A potentially deadly new COVID-related syndrome has emerged

A rare but deadly autoimmune disorder is on the rise in the north of England, and new research suggests its outbreak may be linked to COVID-19. The disease, known as anti-MDA5-positive dermatomyositis, was seen mainly in Asian populations before the pandemic, but is now increasing among Caucasian residents of Yorkshire.

Triggered by antibodies that attack an enzyme called MDA5 (melanoma differentiation-associated protein 5), the disease is associated with progressive interstitial lung disease, which is characterized by scarring of the lung tissue. Between 2020 and 2022, doctors in Yorkshire recorded an unprecedented 60 cases of MDA5 autoimmunity, resulting in eight deaths.

Analyzing this surge in a new study, researchers report that the sudden increase in cases coincides with major waves of COVID-19 infections during the peak years of the pandemic. This immediately caught their attention because MDA5 is an RNA receptor that plays a key role in recognizing the SARS-CoV-2 virus.

“Here we report an increase in the rate of anti-MDA5 positivity tests in the second year of the COVID-19 pandemic in our region (Yorkshire), which was notable as this entity is relatively rare in the UK,” the study authors write. They say this phenomenon is likely indicative of “a distinct form of MDA5+ disease in the COVID-19 era,” which they term “MDA5-autoimmunity and interstitial pneumonitis concurrent with COVID-19” (MIP-C).

To understand the mechanisms underlying this newly identified symptom, researchers used a data-crunching tool that looks for shared symptoms among members of medical groups. In doing so, they found that patients with MDA5 autoimmunity also had higher levels of an inflammatory cytokine called interleukin-15 (IL-15).

Commenting on the findings in a statement, study author Pradipta Ghosh explained that IL-15 “can push cells to the brink of exhaustion and create an immunological phenotype that is often identified as progressive interstitial lung disease, or fibrosis.” Seen as lungs.”

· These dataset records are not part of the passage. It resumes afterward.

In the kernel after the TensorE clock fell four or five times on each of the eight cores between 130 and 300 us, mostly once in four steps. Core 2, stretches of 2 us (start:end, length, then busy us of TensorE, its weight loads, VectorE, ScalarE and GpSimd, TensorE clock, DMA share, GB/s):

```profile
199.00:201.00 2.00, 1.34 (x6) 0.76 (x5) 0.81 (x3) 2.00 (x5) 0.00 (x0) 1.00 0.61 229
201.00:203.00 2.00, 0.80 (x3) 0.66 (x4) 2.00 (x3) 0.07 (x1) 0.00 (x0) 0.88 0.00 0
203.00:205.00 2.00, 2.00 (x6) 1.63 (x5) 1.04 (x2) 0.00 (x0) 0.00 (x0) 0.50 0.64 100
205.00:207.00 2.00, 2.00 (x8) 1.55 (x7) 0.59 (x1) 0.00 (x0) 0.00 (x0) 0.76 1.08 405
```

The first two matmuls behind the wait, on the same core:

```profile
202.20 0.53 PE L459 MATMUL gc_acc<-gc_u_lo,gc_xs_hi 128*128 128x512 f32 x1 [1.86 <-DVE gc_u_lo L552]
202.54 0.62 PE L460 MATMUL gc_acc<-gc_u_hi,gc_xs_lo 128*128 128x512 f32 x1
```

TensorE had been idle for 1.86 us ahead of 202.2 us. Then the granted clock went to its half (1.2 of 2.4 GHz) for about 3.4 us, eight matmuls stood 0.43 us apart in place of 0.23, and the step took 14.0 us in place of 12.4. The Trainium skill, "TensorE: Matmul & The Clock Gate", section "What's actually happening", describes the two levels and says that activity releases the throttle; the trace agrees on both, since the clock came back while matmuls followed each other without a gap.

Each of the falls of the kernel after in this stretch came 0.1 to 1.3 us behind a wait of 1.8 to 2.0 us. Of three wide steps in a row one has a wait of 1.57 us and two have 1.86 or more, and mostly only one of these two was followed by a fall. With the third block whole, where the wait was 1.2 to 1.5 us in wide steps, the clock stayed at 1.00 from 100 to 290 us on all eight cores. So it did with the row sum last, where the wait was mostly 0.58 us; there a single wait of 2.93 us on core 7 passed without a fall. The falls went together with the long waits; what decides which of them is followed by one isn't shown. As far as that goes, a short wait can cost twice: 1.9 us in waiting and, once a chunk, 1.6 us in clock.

Overall, only eight of the 60 patients had already tested positive for COVID-19, suggesting that many people may have asymptomatic infections that they were not aware of. This implies that even mild infections with no initial symptoms may be sufficient to trigger MDA5 autoimmunity.

“Given the peak of MDA5 positivity testing after the peak of COVID-19 cases in 2021, and coinciding with the peak of vaccination, these findings indicate immunity against MDA5 upon exposure to SARS-CoV-2 and/or the vaccine.” Suggesting a reaction or autoimmunity,” the researchers conclude.

According to Ghosh, the phenomenon is unlikely to be limited to Yorkshire, and reports of MIP-C are now coming in from around the world.

This study has been published in the eBioMedicine journal.